You have to buy a dual-radio (CDMA+GSM) phone, of which they offer
few, and pay an extra monthly fee just for the privilege of paying
$2/minute for overseas roaming.

[So it largely comes down to your habits.  If you do a lot of
international travel, go with a GSM carrier.  If you're mostly
NA-based, VZW is good.]

* VZW is the most expensive wireless carrier.  Almost three times the
cost vs.
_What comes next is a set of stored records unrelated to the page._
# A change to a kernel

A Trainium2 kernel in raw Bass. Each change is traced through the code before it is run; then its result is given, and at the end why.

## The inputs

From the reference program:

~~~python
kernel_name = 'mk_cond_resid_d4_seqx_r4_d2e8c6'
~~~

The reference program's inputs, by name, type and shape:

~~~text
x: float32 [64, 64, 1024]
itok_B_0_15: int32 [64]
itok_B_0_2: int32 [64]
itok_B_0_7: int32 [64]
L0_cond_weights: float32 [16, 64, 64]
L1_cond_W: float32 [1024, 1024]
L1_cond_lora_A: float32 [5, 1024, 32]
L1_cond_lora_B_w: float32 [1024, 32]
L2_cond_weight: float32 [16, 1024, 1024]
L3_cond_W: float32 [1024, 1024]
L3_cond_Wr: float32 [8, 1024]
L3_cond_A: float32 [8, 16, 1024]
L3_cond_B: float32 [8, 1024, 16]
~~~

Nextel, which we had before.  Nextel sucks, sure, but VZW
isn't *three times* better.

* VZW's web interface to account management has a number of useful and
powerful tools.  You can group phones/accounts into folders and tag
with cost centers.  On the downside, we've never been able to get it
to give an externally consistent report of our minutes-used vs
minutes-available status.

* VZW's front-line customer support for easy stuff (broken phone,
stupid user questions, etc.) is very good.  You have to fight through
a touchtone menu, but the rep's generally know what they need to know
and can communicate well in English.

* VZW corporate is nothing short of evil.  You don't really buy phones
from VZW; you recent them.  VZW considers their customers to be their
property.  Capabilities other carriers do for free, VZW charges for,
and only for their (often inferior) implementation.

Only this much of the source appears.